▶ **TASK DESCRIPTION**: For each line of the data below that holds "upper", copy the line.

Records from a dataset
################

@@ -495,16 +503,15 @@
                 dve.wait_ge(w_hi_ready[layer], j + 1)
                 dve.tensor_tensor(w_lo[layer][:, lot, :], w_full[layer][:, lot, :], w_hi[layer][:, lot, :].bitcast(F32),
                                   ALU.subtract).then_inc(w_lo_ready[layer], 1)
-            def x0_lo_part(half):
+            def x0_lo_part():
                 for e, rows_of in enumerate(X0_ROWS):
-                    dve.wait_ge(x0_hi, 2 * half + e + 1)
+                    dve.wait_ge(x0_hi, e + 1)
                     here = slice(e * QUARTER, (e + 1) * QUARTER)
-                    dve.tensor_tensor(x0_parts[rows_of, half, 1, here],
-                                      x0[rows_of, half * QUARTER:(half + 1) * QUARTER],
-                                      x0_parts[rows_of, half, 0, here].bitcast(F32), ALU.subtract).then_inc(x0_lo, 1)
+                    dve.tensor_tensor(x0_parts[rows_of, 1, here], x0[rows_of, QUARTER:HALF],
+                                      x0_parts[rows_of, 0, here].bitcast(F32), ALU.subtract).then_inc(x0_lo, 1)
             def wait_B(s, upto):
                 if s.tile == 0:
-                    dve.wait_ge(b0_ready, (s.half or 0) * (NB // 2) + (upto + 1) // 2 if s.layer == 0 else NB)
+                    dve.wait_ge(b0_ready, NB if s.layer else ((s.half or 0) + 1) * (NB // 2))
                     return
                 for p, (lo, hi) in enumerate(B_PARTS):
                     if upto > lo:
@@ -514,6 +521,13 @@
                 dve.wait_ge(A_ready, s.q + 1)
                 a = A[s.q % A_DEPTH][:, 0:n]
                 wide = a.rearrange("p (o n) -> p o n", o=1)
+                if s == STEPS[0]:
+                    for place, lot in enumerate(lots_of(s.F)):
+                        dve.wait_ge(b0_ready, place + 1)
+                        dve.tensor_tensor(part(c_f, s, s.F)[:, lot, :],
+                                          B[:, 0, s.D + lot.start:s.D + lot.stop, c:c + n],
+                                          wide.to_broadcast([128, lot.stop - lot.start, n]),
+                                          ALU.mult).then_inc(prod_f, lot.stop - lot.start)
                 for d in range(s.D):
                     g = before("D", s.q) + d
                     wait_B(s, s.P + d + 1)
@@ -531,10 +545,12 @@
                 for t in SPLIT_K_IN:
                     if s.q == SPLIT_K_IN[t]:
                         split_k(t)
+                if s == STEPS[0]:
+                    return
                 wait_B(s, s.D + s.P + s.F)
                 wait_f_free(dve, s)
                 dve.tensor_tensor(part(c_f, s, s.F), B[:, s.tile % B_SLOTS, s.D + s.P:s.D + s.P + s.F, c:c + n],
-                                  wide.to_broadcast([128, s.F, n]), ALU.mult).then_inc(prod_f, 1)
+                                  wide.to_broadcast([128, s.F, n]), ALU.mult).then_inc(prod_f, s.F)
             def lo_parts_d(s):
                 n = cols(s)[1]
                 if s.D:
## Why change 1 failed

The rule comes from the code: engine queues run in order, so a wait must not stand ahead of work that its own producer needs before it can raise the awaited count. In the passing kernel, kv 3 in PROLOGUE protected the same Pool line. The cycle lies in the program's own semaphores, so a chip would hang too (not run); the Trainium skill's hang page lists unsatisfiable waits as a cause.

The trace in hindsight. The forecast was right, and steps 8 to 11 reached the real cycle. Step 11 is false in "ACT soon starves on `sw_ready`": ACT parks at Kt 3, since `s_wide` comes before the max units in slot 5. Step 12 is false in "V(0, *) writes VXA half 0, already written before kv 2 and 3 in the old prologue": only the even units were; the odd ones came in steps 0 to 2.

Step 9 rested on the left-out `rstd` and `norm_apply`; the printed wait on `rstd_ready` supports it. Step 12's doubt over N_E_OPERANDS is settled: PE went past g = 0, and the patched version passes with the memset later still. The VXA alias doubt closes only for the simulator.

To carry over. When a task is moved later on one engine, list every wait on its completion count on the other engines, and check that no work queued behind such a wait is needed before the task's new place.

################

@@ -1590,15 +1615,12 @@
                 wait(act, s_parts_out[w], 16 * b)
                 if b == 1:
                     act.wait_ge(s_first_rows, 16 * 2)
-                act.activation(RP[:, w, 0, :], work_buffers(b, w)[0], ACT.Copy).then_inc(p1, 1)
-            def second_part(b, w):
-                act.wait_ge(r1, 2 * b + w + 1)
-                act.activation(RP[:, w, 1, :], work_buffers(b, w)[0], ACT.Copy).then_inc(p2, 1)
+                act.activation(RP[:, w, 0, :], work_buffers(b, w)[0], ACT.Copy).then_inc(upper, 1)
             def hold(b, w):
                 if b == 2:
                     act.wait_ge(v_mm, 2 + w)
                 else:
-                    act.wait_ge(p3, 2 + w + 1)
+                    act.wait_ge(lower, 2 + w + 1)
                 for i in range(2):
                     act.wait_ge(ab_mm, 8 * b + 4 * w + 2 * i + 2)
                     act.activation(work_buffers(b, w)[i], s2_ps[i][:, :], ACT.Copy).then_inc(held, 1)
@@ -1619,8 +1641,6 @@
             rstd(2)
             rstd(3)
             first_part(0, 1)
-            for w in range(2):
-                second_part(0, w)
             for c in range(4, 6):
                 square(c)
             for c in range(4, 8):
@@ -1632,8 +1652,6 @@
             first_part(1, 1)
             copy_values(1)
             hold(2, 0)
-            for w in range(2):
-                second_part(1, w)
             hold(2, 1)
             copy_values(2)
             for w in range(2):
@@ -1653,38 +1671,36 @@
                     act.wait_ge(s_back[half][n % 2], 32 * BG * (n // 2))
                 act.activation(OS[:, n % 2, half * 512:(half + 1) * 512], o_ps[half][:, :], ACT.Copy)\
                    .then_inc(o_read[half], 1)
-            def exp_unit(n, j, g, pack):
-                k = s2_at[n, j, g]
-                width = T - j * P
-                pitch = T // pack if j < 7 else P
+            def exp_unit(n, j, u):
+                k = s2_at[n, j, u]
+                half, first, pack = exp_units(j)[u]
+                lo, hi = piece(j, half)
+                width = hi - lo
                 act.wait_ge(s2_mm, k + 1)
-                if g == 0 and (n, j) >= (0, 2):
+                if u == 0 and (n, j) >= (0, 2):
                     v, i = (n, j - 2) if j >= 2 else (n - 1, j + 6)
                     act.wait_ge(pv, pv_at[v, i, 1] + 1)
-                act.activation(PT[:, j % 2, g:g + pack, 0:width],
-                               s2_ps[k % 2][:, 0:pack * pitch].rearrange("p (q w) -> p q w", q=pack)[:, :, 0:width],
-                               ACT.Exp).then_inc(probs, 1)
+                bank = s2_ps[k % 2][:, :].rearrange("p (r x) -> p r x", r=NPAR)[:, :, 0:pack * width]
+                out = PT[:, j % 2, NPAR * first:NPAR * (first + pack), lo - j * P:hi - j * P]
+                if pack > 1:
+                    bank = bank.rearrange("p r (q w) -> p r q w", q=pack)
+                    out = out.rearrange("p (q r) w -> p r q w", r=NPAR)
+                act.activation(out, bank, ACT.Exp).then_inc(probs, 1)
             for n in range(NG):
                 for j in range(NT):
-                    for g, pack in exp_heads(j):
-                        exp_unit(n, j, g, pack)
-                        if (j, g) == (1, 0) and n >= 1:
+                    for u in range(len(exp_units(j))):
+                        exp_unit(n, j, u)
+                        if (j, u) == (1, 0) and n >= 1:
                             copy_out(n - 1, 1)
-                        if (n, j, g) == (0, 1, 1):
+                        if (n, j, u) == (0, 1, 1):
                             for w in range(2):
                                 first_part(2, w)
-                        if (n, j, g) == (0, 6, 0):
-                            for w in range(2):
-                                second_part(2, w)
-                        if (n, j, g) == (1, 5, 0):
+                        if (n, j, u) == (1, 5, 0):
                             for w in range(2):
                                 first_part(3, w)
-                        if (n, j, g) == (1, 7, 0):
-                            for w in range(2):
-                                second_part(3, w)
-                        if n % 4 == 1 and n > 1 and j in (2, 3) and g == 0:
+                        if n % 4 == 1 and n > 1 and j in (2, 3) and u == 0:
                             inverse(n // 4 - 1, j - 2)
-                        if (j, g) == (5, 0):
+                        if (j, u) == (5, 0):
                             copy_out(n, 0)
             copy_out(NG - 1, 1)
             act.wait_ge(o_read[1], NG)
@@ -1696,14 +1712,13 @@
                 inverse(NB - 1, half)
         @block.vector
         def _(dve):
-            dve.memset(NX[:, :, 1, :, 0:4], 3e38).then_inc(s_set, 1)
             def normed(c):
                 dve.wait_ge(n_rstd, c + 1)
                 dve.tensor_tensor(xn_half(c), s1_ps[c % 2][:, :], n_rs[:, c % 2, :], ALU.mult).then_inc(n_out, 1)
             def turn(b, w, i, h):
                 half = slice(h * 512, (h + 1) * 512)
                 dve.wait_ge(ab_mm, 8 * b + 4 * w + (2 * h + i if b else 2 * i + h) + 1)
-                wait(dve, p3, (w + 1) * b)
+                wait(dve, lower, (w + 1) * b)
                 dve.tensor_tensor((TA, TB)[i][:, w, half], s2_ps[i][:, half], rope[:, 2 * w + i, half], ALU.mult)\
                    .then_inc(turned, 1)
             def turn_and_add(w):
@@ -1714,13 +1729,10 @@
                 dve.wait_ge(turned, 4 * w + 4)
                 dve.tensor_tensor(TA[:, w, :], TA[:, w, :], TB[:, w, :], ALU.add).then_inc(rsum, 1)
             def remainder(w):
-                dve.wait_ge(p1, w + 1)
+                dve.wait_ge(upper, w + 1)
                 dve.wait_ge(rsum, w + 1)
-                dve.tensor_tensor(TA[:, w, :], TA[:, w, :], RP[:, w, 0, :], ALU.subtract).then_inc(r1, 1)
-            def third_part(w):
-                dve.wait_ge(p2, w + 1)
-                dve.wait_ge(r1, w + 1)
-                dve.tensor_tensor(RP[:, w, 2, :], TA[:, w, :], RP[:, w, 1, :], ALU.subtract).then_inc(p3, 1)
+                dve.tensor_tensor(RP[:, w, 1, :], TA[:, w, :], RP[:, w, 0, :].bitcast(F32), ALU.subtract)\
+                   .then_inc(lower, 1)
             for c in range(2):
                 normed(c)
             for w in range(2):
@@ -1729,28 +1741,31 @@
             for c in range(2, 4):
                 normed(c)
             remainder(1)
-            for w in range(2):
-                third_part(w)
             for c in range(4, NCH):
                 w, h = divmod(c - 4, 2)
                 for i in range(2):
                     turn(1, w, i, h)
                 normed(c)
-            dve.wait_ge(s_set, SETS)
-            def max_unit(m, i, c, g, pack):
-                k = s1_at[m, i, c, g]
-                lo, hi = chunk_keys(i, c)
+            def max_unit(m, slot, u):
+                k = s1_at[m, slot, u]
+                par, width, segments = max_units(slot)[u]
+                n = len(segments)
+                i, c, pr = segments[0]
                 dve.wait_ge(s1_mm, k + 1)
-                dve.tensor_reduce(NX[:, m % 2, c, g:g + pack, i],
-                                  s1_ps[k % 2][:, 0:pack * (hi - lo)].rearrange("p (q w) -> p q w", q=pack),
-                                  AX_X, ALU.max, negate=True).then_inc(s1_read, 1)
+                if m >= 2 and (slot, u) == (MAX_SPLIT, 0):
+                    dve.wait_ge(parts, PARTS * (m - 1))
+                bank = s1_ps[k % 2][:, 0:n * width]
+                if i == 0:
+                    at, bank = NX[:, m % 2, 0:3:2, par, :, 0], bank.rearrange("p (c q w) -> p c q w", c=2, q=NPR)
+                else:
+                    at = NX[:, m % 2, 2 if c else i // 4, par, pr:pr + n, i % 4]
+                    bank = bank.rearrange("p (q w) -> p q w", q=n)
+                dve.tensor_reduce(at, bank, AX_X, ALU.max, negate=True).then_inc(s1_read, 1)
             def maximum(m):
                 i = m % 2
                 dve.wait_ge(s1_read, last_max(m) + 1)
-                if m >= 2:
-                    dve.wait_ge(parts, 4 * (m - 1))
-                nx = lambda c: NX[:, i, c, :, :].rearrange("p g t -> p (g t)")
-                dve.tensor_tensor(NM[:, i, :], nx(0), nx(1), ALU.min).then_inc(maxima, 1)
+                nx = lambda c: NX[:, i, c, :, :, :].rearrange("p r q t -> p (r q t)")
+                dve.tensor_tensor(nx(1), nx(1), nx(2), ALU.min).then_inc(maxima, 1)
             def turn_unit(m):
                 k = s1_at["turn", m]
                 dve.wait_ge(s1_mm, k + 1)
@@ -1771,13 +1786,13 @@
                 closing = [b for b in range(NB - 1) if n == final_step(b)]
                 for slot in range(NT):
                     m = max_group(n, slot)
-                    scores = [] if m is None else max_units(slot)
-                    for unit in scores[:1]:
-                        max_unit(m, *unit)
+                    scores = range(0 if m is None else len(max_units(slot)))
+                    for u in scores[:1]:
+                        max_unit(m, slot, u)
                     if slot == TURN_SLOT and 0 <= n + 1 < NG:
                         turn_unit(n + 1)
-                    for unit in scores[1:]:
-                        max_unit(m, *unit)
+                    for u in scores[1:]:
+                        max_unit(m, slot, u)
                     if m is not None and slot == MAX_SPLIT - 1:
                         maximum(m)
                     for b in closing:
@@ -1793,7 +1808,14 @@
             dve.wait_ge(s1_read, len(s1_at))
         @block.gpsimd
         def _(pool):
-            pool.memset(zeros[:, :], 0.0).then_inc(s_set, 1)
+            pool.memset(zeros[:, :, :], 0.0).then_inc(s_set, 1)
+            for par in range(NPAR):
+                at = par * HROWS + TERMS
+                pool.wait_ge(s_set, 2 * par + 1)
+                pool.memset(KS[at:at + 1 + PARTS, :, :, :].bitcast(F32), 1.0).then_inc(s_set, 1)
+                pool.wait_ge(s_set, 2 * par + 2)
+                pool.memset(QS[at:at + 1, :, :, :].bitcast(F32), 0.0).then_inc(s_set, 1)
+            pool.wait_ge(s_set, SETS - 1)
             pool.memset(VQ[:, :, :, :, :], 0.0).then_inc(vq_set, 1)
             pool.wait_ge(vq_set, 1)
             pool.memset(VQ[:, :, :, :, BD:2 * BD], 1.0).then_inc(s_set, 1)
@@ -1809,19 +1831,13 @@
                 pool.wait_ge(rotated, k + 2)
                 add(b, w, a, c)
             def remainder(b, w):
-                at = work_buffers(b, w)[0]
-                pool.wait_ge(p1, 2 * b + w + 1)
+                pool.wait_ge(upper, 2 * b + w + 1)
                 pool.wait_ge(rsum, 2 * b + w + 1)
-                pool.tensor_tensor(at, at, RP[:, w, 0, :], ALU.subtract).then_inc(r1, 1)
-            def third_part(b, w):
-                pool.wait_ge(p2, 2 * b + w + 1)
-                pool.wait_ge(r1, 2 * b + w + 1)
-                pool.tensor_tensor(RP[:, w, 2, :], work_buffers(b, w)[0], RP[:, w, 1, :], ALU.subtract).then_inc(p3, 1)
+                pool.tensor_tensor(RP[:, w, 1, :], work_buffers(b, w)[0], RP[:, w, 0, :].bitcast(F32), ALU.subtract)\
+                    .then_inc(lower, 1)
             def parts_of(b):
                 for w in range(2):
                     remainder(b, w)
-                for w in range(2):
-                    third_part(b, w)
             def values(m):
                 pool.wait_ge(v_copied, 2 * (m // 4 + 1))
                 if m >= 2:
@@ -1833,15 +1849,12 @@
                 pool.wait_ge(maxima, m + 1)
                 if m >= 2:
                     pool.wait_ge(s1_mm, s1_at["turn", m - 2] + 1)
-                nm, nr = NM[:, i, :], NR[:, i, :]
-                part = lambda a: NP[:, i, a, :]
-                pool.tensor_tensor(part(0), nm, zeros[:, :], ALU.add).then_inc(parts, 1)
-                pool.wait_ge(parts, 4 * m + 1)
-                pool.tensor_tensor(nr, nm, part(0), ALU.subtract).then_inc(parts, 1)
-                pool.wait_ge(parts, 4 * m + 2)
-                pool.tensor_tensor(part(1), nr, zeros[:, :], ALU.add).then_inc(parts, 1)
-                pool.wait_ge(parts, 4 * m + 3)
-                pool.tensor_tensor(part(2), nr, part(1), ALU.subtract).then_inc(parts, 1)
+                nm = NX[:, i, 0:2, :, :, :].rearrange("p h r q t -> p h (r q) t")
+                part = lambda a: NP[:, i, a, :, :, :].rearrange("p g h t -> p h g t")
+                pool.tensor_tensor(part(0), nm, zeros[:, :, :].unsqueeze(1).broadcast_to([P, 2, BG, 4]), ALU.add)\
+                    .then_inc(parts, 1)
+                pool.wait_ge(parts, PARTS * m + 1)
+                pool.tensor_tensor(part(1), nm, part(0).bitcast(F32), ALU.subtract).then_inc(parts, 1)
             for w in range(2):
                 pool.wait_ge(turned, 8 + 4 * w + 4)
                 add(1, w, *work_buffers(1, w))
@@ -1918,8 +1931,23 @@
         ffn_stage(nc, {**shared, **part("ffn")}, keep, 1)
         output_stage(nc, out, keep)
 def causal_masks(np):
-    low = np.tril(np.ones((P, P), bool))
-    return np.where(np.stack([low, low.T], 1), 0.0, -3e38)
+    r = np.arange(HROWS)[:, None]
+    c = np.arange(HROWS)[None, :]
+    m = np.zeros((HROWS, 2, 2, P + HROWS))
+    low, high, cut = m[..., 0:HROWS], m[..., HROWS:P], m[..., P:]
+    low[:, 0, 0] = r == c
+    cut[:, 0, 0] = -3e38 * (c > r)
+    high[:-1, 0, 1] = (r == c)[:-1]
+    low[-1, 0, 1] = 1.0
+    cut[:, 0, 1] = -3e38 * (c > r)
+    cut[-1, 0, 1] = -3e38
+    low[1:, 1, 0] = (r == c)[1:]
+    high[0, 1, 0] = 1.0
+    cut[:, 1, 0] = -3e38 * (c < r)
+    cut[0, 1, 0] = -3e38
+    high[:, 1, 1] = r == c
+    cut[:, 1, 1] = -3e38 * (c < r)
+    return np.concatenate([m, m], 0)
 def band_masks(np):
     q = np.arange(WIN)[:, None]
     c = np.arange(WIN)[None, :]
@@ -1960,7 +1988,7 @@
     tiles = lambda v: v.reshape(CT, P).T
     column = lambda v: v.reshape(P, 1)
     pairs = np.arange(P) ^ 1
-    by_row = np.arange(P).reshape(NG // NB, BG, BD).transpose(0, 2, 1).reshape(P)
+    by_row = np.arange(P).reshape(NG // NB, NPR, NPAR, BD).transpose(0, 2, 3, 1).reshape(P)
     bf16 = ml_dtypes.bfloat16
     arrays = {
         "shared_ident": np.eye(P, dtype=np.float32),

################

▶ **OUTPUT OF THE EXERCISE**:
+                act.activation(RP[:, w, 0, :], work_buffers(b, w)[0], ACT.Copy).then_inc(upper, 1)
+                dve.wait_ge(upper, w + 1)
+                pool.wait_ge(upper, 2 * b + w + 1)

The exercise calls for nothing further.